Material provided
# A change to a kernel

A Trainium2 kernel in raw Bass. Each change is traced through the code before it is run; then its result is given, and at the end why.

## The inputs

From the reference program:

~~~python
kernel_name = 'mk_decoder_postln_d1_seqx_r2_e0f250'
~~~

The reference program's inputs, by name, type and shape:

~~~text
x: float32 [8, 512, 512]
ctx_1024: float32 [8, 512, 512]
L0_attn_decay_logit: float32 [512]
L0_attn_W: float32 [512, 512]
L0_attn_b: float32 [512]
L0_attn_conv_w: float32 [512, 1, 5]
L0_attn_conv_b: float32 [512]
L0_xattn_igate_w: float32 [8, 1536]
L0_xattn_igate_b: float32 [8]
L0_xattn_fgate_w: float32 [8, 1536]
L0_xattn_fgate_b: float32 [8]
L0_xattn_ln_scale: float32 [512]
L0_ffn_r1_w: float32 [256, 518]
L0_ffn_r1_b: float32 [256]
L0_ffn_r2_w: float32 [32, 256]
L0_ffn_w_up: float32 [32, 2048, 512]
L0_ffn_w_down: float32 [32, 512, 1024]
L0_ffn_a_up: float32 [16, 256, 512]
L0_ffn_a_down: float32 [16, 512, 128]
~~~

Instructions for the task
All lines from the one containing "L0_xattn_igate_b: float32 [8]" through the end of the listing must be transcribed exactly. No other lines belong in the answer.

Reply to the task
L0_xattn_igate_b: float32 [8]
L0_xattn_fgate_w: float32 [8, 1536]
L0_xattn_fgate_b: float32 [8]
L0_xattn_ln_scale: float32 [512]
L0_ffn_r1_w: float32 [256, 518]
L0_ffn_r1_b: float32 [256]
L0_ffn_r2_w: float32 [32, 256]
L0_ffn_w_up: float32 [32, 2048, 512]
L0_ffn_w_down: float32 [32, 512, 1024]
L0_ffn_a_up: float32 [16, 256, 512]
L0_ffn_a_down: float32 [16, 512, 128]
~~~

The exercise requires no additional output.